Dermatomyositis: Clinical Significance, Pathology, Clinical Presentations, Diagnosis And Management

Dermatomyositis is the least common among the connective tissue disorders. It consists of inflammatory and degenerative lesions involving the striated muscle, skin and other connective tissues in varying combinations. The clinical types are:

Type I: Typical polymyositis

Type II: Typical dermatomyositis

Type III: Dermatomyositis associated with malignancy

Type IV: Childhood dermatomyositis

Type V: Dermatomyositis or polymyositis associated with other collagen diseases as part of an overlap syndrome.

Pathology: The muscles show fragmentation, loss of cross striation, cellular infiltration of interstitial connective tissue, increase in sarcolemmal nuclei and rarely calcification. Perivascular inflammatory changes are present. Skin shows swelling and edema of dermal collage, atrophy of epidermis and flattening of rete pegs.

Clinical Features

Dermatomyositis is more common in the second, fifth and sixth decades. Women are more affected than men. A wide spectrum of clinical severity ranging from an acute, extensive rapidly fatal paralytic syndrome to a very slowly progressive muscle disease closely resembling a muscular dystrophy may be seen. Proximal muscles are affected more than others in the early stages. Muscle tenderness is prominent in the acute stage. Eventually, fibrosis and contractures occur. The muscles are hyporeflexic. Though in a third, the esophageal and pharyngeal muscles are affected, the ocular muscles are spared. Muscle enzymes are increased. The EMG shows myopathic pattern.

The diagnostic skin lesion is a heliotrope eruption on the face associated with periorbital edema. Skin lesions may precede, coexist or follow the muscular involvement. Cutaneous lesions may ulcerated and leave behind depressed scars. Subcutaneous and periarticular calcification may be seen. Around 35% of cases show a non-erosive arthritis.

Diagnosis: The diagnosis is made on clinical grounds, electromyography, raised levels of creatine phosphokinase, aldolase, SGOT and lactic dehydrogenase and muscle biosy. Rheumatoid factor is present in many cases and antinuclear factor in 30%.

The course is variable. In some, it is rapidly progressive and fatal due to cardia, renal or pulmonary complications. Many follow a slowly progressive course extending over 10-25 years leading to muscle weakness, contractures, and deformities. Spontaneous remission is seen in some cases. In the course of other connective tissue disorders like rheumatic fever, rheumatoid disease, sjogren’s syndrome, scleroderma or lupus erythematosus, a picture of dermatomyositis may occur. In such cases, the occurrence of muscle weakness out of proportion to the primary condition should suggest the possibility of superadded dermatomyositis.

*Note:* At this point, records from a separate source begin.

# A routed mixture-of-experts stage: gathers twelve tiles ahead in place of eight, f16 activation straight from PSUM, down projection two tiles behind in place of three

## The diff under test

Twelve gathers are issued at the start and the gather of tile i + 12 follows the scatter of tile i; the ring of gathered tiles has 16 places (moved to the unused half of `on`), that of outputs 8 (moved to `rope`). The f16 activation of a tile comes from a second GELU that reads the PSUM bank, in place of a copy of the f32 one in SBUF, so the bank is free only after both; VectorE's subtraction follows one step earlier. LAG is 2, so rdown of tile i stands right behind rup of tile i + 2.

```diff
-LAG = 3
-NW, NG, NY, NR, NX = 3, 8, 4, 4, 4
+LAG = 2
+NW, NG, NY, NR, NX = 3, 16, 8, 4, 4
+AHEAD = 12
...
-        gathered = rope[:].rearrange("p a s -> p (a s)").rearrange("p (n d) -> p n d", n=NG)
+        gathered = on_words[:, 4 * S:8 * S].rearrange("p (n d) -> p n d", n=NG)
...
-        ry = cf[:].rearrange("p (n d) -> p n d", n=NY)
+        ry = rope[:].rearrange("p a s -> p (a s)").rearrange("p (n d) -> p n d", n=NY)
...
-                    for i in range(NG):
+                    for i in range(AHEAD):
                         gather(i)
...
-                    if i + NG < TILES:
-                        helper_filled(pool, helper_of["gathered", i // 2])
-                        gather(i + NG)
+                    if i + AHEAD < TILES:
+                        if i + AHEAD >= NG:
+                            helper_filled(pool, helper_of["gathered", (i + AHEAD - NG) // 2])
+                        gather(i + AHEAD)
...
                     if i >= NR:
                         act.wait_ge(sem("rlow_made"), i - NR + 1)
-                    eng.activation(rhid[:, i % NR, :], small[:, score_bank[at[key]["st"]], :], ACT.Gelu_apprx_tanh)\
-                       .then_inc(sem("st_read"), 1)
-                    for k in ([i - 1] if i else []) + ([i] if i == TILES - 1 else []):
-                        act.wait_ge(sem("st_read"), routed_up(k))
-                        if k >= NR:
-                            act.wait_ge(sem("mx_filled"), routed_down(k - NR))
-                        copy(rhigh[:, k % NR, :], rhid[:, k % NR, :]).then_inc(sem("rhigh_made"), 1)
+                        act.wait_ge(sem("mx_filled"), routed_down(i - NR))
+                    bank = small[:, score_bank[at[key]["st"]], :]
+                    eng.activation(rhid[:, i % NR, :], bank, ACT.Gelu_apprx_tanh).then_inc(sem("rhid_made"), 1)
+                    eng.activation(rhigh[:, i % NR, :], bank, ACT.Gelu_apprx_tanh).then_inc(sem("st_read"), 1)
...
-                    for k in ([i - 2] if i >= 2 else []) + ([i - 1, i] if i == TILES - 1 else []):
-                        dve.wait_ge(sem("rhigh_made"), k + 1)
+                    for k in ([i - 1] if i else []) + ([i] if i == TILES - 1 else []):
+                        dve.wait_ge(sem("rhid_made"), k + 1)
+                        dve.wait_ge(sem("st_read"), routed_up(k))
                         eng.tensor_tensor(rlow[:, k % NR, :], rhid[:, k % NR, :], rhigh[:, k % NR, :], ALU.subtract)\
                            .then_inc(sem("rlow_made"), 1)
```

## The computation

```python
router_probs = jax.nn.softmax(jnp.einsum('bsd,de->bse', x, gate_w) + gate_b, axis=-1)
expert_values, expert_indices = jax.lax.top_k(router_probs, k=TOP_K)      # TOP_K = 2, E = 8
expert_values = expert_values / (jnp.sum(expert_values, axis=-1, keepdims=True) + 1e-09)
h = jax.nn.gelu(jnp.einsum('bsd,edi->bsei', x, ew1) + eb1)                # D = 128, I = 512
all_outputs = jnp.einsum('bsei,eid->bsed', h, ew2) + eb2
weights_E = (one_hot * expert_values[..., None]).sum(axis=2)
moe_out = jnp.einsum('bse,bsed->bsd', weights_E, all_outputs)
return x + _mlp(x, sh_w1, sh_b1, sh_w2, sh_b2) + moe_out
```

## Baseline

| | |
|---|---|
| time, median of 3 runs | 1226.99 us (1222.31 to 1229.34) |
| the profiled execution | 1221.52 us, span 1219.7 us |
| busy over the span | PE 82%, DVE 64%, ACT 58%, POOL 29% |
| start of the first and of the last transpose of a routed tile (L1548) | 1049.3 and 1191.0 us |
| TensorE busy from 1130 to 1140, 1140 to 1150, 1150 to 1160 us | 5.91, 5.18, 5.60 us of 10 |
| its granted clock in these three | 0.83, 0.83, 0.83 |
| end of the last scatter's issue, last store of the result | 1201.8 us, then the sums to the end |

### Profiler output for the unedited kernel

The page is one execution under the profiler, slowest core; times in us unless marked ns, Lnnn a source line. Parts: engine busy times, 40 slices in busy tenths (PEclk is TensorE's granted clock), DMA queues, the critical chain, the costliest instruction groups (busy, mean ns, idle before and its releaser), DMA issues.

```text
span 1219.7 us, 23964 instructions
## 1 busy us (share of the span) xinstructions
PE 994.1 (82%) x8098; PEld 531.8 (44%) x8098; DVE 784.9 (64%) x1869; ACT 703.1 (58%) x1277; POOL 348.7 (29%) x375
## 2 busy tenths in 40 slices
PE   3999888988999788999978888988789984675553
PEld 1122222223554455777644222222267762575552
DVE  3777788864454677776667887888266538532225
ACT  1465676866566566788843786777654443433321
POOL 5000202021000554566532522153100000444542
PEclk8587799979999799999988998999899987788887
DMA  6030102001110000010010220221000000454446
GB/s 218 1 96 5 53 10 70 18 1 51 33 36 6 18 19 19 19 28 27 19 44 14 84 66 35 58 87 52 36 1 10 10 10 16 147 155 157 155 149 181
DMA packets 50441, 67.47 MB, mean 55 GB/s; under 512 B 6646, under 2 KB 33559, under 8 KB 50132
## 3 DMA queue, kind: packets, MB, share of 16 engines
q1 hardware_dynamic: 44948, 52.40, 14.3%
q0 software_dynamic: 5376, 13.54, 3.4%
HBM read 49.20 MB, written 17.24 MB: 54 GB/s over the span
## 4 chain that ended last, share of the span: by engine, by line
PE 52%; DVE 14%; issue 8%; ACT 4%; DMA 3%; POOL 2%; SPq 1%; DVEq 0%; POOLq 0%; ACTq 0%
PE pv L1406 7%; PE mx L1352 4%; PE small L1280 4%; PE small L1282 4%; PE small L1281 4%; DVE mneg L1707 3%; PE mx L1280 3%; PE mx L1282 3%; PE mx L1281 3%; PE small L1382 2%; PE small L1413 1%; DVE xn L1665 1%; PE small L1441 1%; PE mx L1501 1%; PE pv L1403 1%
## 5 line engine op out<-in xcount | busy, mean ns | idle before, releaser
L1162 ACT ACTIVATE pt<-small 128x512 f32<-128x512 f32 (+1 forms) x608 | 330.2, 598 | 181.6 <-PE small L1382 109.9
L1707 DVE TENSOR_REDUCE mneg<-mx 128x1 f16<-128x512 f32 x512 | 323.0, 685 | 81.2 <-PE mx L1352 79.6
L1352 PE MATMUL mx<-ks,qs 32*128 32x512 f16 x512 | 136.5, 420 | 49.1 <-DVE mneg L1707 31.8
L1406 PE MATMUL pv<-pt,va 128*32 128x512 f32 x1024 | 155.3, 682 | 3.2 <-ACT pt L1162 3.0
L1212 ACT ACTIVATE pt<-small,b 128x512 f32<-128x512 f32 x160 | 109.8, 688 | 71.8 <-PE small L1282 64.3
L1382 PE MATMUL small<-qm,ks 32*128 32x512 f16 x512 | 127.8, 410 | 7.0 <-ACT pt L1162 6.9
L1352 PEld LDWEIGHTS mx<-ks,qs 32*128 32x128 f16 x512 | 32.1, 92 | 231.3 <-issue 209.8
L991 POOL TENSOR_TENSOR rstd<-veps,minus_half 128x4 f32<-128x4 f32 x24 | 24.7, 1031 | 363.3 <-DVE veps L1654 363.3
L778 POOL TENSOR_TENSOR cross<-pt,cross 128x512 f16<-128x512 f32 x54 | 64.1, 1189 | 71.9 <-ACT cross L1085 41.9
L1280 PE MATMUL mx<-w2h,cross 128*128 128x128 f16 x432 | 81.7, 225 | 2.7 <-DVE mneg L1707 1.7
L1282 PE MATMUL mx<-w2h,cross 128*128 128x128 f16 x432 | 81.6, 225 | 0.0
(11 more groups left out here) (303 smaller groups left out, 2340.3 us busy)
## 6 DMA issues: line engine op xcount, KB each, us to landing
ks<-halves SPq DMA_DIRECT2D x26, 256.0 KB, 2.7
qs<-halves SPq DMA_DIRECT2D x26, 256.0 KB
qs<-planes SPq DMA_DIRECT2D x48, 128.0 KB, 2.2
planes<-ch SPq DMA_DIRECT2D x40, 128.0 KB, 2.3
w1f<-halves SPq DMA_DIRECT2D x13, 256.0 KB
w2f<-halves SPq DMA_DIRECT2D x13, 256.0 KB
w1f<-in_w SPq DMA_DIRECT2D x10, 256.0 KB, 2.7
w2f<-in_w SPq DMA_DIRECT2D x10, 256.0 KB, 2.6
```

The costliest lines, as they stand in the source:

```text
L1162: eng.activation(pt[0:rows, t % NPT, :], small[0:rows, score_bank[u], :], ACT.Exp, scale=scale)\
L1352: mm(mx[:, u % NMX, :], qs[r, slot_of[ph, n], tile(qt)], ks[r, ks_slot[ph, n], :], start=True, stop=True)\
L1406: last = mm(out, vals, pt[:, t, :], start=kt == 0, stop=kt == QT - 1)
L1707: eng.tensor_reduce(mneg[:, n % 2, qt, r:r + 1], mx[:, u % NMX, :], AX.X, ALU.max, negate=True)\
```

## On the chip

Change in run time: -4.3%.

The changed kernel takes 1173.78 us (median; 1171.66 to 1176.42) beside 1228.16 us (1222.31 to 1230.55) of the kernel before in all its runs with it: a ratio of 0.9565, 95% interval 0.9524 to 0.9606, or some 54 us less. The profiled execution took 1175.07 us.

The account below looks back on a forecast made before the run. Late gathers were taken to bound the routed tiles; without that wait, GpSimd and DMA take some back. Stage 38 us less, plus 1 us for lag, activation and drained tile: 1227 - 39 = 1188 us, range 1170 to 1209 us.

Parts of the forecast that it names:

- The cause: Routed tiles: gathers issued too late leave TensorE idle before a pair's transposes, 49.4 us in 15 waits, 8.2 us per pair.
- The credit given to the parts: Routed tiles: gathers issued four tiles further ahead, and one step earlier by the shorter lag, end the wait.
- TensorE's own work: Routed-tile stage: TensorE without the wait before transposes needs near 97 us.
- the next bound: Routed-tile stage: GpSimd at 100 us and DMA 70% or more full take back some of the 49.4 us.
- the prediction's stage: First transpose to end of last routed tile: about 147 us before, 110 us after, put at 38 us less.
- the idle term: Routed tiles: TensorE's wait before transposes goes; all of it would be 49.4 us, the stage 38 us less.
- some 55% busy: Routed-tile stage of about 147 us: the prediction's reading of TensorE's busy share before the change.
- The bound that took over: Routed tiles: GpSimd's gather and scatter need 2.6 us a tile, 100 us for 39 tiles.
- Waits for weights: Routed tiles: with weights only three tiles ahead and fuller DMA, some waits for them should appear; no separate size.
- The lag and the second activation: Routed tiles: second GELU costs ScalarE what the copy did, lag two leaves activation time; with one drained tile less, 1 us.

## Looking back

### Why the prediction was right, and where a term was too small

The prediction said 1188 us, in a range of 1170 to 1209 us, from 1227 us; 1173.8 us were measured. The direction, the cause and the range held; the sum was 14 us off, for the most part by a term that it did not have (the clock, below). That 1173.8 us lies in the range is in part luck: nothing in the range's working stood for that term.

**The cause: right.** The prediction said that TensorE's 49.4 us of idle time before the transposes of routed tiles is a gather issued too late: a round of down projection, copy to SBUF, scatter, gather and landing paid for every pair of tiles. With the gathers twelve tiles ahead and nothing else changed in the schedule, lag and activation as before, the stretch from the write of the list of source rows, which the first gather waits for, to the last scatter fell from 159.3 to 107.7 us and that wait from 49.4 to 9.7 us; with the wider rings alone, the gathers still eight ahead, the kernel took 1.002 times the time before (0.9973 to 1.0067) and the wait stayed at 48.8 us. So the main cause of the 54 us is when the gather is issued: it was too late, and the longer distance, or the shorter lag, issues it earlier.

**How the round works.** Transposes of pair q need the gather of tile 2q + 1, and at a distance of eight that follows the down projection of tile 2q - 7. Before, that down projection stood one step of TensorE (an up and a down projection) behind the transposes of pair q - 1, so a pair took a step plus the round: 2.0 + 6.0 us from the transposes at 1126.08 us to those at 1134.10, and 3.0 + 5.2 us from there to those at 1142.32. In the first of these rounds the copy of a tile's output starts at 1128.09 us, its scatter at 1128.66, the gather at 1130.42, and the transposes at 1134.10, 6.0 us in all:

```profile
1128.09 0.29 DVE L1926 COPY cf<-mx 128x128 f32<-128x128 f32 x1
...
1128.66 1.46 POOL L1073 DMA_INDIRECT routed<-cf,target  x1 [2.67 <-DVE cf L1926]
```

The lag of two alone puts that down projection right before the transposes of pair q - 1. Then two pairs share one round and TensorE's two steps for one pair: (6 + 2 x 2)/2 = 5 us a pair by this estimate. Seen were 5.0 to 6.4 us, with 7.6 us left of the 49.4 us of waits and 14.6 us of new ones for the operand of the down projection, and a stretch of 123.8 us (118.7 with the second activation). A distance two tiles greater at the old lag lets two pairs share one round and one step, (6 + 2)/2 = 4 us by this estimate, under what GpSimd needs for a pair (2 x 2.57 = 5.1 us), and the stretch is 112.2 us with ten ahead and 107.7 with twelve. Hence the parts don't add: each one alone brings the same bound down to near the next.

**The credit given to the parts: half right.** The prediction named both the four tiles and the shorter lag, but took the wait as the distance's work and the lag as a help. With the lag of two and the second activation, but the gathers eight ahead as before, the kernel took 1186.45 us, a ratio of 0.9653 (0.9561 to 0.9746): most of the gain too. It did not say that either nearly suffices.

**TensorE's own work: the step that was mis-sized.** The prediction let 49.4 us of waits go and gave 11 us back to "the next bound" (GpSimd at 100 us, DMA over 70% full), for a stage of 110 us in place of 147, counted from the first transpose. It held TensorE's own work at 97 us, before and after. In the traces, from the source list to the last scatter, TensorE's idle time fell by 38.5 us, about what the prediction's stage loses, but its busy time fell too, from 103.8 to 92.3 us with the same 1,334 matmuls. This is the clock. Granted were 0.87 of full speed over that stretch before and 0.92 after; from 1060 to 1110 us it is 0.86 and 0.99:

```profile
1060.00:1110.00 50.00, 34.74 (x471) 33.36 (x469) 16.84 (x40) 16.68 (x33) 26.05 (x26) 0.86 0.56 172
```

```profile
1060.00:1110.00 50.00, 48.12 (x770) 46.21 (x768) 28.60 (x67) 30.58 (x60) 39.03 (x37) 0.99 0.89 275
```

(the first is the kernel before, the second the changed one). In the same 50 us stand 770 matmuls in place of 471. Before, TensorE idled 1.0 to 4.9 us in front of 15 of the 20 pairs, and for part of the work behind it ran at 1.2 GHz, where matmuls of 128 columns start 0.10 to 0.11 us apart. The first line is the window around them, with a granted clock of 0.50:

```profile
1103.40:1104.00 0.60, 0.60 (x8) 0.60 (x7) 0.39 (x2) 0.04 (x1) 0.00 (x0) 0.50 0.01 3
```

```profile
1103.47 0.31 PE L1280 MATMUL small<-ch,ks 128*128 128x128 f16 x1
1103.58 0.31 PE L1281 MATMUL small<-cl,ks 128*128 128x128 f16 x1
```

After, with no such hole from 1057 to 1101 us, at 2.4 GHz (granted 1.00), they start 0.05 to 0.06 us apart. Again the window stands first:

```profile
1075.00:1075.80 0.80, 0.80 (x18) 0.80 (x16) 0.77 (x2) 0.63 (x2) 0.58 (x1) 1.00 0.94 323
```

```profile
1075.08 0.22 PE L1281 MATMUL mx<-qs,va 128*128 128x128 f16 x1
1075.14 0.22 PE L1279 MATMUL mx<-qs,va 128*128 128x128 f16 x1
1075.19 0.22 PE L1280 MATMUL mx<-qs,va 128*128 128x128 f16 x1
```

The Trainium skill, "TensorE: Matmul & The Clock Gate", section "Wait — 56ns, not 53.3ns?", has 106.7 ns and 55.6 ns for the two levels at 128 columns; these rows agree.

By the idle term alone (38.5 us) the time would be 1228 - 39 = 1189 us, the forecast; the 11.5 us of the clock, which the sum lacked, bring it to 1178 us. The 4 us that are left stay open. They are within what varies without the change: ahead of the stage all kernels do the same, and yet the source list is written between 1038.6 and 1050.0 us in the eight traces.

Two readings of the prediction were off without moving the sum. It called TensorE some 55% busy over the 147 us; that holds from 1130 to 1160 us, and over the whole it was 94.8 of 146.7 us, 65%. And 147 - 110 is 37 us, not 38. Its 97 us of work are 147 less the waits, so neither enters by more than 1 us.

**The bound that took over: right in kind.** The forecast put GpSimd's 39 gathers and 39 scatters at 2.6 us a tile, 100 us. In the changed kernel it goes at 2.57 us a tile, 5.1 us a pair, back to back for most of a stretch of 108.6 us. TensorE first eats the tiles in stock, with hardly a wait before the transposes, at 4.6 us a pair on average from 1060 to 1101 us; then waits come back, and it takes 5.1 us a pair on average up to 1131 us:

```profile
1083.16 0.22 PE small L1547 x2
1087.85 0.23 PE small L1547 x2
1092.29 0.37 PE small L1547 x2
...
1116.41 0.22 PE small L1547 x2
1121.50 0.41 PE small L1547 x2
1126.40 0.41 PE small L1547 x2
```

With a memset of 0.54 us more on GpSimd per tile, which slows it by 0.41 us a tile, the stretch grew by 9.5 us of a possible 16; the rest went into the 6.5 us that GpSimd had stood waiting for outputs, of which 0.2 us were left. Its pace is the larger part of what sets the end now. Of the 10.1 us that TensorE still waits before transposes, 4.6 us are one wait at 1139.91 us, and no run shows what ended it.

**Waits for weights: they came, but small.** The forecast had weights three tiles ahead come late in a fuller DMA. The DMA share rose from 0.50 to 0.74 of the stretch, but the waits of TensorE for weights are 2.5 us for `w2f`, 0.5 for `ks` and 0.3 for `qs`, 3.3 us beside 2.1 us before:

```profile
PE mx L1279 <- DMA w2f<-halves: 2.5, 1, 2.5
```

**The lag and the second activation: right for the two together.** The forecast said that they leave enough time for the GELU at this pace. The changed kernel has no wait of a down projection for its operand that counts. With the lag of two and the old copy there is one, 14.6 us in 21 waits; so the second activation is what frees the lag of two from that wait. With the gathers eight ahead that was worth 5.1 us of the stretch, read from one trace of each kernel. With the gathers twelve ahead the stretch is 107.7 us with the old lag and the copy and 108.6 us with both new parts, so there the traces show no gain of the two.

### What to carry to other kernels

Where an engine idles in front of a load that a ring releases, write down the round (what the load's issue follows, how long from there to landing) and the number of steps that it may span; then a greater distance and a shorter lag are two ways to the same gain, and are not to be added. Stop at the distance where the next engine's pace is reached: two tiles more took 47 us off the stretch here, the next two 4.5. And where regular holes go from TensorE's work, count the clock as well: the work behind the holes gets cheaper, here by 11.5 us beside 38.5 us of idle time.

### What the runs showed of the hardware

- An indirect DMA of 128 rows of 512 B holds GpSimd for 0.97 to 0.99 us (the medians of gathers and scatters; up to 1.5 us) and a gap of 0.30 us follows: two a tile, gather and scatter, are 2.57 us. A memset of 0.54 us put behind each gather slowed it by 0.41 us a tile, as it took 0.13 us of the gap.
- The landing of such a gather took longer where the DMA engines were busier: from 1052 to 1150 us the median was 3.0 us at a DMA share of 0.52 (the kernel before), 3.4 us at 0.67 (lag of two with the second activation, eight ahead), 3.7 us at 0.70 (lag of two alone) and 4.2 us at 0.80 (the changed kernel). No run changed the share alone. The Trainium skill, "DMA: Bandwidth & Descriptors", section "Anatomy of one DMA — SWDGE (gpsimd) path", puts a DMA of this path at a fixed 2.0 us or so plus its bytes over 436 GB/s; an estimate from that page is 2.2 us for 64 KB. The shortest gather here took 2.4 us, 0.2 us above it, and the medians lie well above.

Management: Prednisolone in a degree of 1- 2 mg/Kg/day to start with and subsequently tapered off is effective in the majority of cases. Immunosuppressive agents are indicated when the response to corticosteroids is unsatisfactory. Physiotherapy is indicated to prevent disuse atrophy and contractures.

Since dermatomyositis may occur as a paraneoplastic phenomenon, an underlying malignancy should be excluded in all cases. The usual primaries are the breasts, lungs, ovaries, prostate and stomach. Removal of the tumour brings about remission.